In recent years, defence counsel have increasingly tried to access personal and confidential records of witnesses and complainants in sexual assault proceedings. This had a number of serious effects: victims were refusing to report sexual offences or, subsequently, refusing to testify as witnesses; there was a concern that victims of sexual offences would not seek counselling or treatment because they feared their privacy would not be protected in court; and record holders were paying mounting legal bills, at the cost of providing service to their clients, when they were required to appear in court.

The amendments improve protection of the privacy and equality rights of complainants while recognizing the rights of the accused. They became law on May 12, 1997.

The amendments include the following changes to the Criminal Code:

  • Preamble

    A preamble has been added to the Code explaining the principles behind the amendments. These include the need to encourage reporting of sexual offences, the effect that compelled production of records has on both complainants and record holders, and the need to respect the rights of both complainants and accused.

  • Two-stage application process

    All applications by an accused for access to records must now be considered by the trial judge through a two-stage process.

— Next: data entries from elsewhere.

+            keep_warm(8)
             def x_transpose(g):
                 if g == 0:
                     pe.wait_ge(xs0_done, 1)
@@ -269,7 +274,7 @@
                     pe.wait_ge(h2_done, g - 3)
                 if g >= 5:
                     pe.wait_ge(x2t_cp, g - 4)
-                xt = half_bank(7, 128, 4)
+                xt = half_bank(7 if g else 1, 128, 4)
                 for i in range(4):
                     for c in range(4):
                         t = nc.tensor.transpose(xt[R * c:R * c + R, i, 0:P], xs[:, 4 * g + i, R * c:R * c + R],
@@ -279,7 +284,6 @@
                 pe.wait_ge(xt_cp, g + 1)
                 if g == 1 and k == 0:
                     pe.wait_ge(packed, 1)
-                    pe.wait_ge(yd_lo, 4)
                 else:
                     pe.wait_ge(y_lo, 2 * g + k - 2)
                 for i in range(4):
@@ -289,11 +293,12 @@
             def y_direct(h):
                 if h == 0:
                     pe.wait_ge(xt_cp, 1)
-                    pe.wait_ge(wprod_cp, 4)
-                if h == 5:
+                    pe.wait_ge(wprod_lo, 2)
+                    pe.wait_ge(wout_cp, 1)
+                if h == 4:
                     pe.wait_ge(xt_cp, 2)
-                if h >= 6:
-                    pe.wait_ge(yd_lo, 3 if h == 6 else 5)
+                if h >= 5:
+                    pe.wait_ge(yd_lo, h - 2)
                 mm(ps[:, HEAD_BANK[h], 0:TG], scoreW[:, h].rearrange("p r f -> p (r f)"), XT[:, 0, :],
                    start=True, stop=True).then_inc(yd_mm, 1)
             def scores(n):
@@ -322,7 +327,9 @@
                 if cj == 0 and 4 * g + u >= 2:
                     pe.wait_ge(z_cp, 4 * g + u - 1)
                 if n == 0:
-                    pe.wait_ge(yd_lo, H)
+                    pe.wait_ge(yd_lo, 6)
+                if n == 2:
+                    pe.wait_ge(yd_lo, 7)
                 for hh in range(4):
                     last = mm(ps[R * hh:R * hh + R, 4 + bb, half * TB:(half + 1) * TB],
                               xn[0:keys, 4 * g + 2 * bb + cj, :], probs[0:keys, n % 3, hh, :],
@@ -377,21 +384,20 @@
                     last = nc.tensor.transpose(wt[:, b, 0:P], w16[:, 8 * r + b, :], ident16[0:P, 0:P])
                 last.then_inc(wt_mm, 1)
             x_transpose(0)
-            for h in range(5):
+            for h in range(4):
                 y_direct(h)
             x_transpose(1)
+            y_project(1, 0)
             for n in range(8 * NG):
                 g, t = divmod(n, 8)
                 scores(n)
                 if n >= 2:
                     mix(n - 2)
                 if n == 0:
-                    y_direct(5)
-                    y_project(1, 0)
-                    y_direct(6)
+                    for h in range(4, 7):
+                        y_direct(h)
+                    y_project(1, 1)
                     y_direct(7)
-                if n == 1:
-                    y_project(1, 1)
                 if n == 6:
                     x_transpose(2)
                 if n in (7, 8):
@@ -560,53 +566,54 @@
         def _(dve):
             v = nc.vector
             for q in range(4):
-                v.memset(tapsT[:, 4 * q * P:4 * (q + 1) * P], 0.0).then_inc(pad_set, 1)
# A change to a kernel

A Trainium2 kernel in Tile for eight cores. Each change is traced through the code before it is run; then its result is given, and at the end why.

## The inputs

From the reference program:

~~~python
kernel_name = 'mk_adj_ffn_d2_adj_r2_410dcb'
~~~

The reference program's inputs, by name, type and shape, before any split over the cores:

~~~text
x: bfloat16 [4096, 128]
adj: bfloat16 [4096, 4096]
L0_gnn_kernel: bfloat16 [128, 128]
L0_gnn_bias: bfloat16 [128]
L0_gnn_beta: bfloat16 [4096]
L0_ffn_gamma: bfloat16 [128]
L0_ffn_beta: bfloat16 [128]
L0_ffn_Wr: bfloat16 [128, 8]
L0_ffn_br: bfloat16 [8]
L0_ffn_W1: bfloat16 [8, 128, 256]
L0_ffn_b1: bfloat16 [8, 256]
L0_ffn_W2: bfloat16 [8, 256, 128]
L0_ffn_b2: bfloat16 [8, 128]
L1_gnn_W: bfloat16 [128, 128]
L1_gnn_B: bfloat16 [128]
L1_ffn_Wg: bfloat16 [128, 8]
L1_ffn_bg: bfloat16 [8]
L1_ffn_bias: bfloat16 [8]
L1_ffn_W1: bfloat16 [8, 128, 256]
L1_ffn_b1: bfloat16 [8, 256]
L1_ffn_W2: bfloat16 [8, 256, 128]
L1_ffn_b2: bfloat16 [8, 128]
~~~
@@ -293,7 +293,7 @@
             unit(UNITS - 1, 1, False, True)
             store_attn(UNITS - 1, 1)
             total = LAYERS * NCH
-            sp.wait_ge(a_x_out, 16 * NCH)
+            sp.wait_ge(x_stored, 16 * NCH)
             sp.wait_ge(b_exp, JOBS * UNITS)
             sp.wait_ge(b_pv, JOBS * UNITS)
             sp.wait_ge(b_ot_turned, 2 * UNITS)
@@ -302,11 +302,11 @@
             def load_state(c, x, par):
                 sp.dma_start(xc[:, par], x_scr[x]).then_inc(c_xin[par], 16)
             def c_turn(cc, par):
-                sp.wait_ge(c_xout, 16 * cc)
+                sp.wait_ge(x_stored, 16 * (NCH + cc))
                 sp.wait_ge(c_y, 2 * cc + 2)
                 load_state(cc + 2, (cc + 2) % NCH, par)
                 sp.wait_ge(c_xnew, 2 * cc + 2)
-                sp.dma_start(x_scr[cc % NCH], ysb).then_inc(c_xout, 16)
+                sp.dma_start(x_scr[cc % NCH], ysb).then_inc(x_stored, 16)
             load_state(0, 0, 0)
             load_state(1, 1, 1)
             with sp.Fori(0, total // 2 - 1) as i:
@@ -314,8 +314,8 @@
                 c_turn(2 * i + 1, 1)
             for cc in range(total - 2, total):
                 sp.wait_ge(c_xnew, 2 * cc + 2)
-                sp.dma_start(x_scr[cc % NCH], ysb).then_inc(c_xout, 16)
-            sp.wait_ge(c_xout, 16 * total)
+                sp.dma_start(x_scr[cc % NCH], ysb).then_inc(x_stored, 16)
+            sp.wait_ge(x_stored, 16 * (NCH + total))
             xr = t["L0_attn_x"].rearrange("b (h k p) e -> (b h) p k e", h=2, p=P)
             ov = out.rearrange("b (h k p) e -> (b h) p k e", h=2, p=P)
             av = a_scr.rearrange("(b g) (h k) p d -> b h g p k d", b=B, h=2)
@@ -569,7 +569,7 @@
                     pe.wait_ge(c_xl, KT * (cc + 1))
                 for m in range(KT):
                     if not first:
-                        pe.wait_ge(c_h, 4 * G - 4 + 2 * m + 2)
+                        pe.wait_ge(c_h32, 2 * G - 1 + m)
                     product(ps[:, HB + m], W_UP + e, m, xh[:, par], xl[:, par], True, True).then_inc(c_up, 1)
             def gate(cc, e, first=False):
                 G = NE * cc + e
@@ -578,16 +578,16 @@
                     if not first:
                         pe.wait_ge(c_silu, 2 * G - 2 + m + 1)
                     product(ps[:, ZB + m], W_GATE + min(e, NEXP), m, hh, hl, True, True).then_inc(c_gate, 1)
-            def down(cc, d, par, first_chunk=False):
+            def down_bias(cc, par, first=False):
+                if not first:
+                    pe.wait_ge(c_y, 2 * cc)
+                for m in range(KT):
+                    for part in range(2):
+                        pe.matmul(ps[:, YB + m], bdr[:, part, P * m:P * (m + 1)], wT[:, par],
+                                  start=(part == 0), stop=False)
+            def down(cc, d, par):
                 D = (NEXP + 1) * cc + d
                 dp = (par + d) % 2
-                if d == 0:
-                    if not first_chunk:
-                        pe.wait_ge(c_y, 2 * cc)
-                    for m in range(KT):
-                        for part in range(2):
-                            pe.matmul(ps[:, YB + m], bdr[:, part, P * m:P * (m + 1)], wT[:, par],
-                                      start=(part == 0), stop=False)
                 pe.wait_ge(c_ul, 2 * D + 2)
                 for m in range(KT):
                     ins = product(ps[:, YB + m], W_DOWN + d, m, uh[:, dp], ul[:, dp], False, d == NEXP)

    At the first stage, the accused must establish that the records contain information that is likely relevant to an issue at trial or to the competence of a witness to testify. The accused must offer a realistic explanation of why he or she believes the information is likely relevant. A simple assertion or statement is not enough to accomplish this.

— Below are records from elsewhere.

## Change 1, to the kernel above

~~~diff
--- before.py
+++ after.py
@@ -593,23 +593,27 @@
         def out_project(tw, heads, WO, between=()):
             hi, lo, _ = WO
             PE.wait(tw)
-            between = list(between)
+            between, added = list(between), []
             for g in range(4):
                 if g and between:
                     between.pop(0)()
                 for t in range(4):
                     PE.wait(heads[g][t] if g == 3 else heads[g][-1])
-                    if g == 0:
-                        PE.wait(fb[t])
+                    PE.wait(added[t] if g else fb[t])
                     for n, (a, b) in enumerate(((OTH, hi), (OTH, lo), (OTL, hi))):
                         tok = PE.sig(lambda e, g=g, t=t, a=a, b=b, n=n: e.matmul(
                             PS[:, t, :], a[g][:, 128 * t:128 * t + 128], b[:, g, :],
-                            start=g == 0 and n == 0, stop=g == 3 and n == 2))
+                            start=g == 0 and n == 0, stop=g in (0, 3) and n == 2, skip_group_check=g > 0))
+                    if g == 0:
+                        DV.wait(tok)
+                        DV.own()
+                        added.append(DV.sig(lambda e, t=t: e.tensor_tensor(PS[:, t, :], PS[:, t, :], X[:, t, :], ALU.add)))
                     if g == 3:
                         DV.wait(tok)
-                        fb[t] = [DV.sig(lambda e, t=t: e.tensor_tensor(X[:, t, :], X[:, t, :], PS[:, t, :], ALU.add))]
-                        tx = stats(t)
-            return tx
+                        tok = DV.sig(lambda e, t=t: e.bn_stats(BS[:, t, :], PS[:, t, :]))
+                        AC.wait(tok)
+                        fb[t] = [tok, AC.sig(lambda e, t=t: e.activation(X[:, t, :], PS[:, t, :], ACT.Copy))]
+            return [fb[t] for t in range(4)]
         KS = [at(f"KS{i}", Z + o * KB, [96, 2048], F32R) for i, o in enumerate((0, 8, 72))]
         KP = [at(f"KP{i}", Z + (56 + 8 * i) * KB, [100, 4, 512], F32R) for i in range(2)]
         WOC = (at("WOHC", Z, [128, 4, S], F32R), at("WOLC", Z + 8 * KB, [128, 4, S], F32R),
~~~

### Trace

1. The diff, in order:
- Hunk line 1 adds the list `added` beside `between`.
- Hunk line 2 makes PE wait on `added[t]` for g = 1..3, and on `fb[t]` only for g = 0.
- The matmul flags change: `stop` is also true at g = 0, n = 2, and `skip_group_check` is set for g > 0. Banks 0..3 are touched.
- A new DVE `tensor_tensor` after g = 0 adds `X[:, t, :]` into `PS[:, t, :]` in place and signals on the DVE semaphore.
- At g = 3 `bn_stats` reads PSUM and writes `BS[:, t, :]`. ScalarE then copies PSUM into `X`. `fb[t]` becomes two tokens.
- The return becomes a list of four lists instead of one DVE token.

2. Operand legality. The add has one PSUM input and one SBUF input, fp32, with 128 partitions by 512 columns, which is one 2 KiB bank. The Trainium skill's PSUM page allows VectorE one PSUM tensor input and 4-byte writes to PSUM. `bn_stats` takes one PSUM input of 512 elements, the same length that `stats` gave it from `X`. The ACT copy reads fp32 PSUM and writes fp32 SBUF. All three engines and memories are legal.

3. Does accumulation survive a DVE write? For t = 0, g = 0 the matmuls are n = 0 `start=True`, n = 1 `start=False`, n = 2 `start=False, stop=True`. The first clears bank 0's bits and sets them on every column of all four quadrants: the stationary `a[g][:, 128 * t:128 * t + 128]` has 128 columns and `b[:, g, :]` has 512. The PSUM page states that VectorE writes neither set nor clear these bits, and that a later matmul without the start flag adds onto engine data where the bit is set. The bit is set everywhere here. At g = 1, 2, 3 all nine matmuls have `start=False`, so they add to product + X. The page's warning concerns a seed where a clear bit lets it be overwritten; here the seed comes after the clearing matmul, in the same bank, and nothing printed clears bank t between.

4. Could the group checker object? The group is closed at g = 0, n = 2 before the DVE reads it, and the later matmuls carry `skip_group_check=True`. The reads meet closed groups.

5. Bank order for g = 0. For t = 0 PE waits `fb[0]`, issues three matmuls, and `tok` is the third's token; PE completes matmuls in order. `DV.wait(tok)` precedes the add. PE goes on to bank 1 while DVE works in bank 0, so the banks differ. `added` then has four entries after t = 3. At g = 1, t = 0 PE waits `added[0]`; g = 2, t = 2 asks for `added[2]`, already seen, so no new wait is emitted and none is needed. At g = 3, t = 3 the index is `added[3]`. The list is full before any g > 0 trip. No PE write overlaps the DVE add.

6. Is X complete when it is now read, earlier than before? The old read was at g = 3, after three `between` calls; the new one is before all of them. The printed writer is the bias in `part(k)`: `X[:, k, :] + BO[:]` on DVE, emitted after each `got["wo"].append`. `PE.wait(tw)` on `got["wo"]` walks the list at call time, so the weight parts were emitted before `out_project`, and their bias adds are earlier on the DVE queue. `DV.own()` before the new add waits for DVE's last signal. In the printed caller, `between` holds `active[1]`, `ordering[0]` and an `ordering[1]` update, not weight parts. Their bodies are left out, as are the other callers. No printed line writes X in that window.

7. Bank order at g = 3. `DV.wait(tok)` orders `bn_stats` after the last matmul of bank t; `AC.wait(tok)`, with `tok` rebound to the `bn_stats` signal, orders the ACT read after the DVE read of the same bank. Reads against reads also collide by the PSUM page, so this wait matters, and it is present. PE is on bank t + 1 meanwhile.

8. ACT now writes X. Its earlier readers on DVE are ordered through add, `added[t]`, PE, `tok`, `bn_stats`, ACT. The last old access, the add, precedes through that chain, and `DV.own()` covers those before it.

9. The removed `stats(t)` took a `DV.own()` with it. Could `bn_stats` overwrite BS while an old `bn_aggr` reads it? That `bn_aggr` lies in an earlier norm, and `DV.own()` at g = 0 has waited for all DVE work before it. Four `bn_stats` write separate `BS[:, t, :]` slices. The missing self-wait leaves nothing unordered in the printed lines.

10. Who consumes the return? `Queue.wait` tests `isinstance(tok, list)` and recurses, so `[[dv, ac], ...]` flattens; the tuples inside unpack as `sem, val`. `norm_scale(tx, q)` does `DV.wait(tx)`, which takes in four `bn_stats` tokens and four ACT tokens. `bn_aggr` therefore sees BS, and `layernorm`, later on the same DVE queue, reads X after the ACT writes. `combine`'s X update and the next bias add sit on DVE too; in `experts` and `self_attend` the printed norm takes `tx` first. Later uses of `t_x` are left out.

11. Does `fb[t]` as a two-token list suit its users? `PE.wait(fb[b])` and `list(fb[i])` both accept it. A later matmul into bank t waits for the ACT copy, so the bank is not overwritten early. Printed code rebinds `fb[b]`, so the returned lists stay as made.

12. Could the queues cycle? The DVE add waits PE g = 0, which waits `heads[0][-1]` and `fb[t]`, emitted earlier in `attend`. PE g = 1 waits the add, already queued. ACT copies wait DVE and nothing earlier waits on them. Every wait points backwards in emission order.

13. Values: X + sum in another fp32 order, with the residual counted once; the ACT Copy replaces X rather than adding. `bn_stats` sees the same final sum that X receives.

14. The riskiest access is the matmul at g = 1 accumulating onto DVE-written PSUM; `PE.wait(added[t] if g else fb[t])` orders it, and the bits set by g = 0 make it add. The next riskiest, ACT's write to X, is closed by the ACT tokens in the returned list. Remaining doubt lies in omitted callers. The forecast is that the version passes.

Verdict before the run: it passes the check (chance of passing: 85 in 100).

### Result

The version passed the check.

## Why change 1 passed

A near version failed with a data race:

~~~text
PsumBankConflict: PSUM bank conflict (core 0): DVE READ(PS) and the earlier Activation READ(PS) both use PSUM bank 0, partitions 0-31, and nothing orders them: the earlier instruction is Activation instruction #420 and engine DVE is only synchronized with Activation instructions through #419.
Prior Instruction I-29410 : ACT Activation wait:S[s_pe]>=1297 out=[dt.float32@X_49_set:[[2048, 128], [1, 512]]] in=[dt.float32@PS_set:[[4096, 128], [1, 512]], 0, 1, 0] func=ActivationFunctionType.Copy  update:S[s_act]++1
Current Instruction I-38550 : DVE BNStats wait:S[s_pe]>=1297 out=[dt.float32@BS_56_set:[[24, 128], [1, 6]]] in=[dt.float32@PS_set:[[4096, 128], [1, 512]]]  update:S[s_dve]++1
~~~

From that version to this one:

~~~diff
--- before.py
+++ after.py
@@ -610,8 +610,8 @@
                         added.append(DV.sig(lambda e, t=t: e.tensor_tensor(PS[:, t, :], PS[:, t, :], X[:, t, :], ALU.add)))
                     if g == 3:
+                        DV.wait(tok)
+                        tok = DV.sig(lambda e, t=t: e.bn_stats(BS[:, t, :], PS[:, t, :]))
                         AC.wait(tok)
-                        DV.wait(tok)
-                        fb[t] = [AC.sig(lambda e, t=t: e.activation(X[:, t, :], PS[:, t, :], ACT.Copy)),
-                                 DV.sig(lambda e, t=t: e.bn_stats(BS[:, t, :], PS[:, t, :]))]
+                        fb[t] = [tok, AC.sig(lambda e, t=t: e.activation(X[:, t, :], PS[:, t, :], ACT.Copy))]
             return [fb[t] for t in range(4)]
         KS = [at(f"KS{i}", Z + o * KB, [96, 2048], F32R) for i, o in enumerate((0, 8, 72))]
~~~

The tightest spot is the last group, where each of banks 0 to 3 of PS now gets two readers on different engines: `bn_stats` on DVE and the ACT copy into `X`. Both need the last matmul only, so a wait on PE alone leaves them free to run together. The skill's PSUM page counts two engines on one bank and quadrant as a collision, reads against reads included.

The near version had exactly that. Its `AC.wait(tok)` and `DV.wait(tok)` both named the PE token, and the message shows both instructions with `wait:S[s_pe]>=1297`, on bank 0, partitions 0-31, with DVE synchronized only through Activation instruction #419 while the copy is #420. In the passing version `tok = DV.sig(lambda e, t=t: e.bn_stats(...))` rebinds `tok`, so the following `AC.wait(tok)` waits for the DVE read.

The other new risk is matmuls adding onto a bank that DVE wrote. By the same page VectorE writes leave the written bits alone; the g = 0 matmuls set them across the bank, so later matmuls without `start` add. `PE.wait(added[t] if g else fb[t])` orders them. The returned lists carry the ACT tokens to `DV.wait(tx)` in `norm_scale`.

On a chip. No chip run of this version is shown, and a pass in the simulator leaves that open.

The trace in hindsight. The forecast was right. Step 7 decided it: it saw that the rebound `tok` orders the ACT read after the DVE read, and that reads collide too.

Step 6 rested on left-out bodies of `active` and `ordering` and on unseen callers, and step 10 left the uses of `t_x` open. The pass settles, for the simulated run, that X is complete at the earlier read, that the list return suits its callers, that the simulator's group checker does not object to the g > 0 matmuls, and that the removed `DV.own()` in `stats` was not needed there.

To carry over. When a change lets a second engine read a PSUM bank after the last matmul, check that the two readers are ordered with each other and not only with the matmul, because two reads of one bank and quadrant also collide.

    At this stage, when determining whether to order the production of records for review, the trial judge must also consider a number of other factors, including:

    • the effect of the decision on the Charter rights of the complainant and the accused;
    • what the reasonable expectations for privacy are for the record; and
    • the potential effect on the dignity, privacy or security of any person to whom the record relates.

    At the second stage, the records are provided to the trial judge only. The judge reviews the records in private and again considers the same factors required under stage one. If, after seeing the records, the trial judge determines that they are likely relevant to an issue at trial or to the competence of a witness to testify, he or she will order that the accused be given only those parts of the record that are likely relevant.

Additional safeguards

The amendments include a number of new procedural requirements and safeguards that protect the privacy of complainants and witnesses:

  • an application by an accused must be made in writing;
  • a new form of subpoena, which provides more detailed information, must be served on the record holder;
  • the hearing where the judge determines the production of records must be held in camera (without the public present);
  • the judge can consider imposing conditions on the production of records, for example that no copies can be made or that records cannot be removed from court offices;
  • the contents of an application, information provided at the hearing and the judge's determination must not be published or broadcast; and
  • records given to an accused can't be used in any other proceedings.

The amendments also define records broadly to include any form of record where there is a reasonable expectation of privacy. This would, for example, include counselling records, adoption records, medical records or diaries.

The amendments only apply to sexual offences, including sexual assault, sexual offences against children, and sexual offences committed in the past, such as rape.